愛知県内でも多くの感染者が確認されているため,名古屋でもマスクを着けながら行動している方が多いです。

 

今後,この件で社会にさまざまな影響が出ることが懸念されます。

それぞれの人が,それぞれの立場で,予防と対策をすべきですが,過度な混乱を招かないように冷静に行動をしてほしいと思います。

 

以前にブログで土地の所有権放棄について取り上げたことがあります。

今回は,これに関する資料が公表されておりましたので,お伝えしたいと思います。

 

私が,弁護士として相続案件に携わっていて非常に困るケースとして,相続財産に山林や農地が多く含まれており,相続人がすでに遠方に住んでいるなどしているために,その管理が困難というものがあります。

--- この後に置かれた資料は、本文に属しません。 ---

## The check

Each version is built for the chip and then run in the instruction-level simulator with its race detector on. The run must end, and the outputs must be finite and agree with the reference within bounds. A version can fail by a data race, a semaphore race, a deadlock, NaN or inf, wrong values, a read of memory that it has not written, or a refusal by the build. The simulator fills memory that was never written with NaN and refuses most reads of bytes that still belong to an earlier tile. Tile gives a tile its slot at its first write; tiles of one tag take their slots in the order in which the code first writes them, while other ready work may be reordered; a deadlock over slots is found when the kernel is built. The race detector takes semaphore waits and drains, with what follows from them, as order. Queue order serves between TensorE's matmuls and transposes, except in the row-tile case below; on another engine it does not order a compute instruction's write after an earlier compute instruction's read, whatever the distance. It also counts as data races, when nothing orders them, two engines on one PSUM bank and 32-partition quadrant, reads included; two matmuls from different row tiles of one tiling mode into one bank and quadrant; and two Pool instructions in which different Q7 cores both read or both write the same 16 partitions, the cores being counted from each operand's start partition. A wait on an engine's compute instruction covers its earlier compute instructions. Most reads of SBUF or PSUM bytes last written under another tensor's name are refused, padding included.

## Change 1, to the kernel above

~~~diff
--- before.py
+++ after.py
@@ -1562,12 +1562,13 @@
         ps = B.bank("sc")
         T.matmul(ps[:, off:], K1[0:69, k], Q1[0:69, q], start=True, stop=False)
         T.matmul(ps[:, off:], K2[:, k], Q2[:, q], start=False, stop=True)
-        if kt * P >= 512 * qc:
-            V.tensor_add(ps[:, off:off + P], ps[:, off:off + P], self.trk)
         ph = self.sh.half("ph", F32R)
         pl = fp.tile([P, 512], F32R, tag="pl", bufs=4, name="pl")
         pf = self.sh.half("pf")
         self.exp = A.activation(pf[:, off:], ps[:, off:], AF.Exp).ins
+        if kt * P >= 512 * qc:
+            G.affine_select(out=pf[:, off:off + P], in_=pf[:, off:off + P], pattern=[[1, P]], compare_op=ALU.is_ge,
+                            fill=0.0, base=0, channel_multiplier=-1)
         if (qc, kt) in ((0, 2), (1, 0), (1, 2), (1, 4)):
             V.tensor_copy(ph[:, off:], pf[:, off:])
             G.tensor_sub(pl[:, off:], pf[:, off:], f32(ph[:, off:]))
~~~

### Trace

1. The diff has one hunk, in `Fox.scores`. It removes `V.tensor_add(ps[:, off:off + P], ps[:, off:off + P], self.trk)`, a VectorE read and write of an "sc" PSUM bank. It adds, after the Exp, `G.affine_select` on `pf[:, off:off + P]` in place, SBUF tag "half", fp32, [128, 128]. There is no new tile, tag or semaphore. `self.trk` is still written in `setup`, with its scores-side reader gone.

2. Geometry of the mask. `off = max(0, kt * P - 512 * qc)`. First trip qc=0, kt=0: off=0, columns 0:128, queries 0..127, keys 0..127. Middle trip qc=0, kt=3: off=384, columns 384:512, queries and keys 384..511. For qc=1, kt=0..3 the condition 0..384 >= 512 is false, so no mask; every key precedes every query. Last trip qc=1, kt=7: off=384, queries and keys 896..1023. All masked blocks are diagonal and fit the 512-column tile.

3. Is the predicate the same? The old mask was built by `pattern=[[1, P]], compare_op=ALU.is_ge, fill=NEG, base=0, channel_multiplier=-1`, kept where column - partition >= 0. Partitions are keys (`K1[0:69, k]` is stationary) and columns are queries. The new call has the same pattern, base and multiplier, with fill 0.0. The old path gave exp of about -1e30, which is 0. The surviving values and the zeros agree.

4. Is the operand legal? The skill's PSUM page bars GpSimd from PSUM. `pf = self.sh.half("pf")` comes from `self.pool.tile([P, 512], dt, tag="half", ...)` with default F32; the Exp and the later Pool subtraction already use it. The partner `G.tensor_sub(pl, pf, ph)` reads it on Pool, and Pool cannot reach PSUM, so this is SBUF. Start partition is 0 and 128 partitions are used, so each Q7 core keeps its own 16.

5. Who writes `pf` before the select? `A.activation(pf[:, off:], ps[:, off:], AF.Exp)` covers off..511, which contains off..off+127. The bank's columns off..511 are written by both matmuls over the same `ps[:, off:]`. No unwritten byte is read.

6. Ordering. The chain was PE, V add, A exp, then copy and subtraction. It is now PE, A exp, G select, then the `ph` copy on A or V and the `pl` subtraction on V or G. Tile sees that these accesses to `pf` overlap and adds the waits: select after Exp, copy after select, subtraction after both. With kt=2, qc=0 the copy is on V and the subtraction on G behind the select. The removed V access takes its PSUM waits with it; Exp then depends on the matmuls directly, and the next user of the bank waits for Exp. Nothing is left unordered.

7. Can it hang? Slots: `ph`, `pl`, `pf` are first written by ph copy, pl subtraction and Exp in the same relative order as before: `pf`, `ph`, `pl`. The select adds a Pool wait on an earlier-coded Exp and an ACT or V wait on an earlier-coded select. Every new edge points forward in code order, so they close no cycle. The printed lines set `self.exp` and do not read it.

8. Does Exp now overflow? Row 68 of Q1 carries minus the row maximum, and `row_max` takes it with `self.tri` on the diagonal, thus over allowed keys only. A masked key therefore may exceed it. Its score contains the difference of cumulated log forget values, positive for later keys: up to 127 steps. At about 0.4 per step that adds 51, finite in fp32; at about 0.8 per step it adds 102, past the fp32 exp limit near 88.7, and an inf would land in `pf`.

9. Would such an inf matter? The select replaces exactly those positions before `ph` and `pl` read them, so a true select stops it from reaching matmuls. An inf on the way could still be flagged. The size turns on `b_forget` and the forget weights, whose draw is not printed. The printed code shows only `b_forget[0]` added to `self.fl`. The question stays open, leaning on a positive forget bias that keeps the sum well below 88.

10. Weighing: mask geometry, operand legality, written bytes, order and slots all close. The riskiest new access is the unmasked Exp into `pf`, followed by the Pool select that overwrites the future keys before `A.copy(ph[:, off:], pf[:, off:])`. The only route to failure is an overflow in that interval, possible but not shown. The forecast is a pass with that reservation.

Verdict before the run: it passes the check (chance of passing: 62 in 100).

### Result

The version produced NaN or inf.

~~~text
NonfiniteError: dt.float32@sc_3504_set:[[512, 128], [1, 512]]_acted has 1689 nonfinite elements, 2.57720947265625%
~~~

このような場合,相続人の誰もがその取得を望まないために,当該不動産についてはむしろマイナスの財産として評価したうえで,相続人の一人が引き受けるという扱いをすることがあります。

 

このような事情の背景として,不動産については所有権の放棄が容易ではないことは,以前のブログで取り上げました。

 

他方,不動産を自治体に寄付するという手段が考えられるかと思います。

ただし,「自治体は,容易には寄付を受け付けてくれない」という事情があることは,私も承知しておりました。

 

この点について,法務省の法制審議会「民法・不動産登記法部会」で自治体の土地に寄附に関する対応状況が明らかになりました。

 

全国市長会によると,全国の91都市に対して,土地の寄附の申出件数および受理件数を照会したところ,81都市から回答を得られ,申出自体はある程度の件数があるものの,受理をされたのは0件であったとのことでした。

ただし,上記の対象には,道路や水路などの公共施設の用地取得に係る寄附は除かれています。

 

土地の寄附を受理しない理由としては,「行政目的のない土地は受け取らない」,「維持管理コストの負担の増加」が挙げられています。

 

このような現状からすると,利用価値に乏しく,維持管理コストが高い土地については,引き続き,取得の負担が大きいということがいえます。

 

上記法制審議会では,国土の有効活用のため,一定の要件の下で,土地所有権の放棄を認める制度の創設について議論がされています。

このような制度が整備されることは,国策上も有用だと思いますし,遺産分割の内容にも影響すると考えられますので,引き続き,議論の経過を追っていきたいと思います。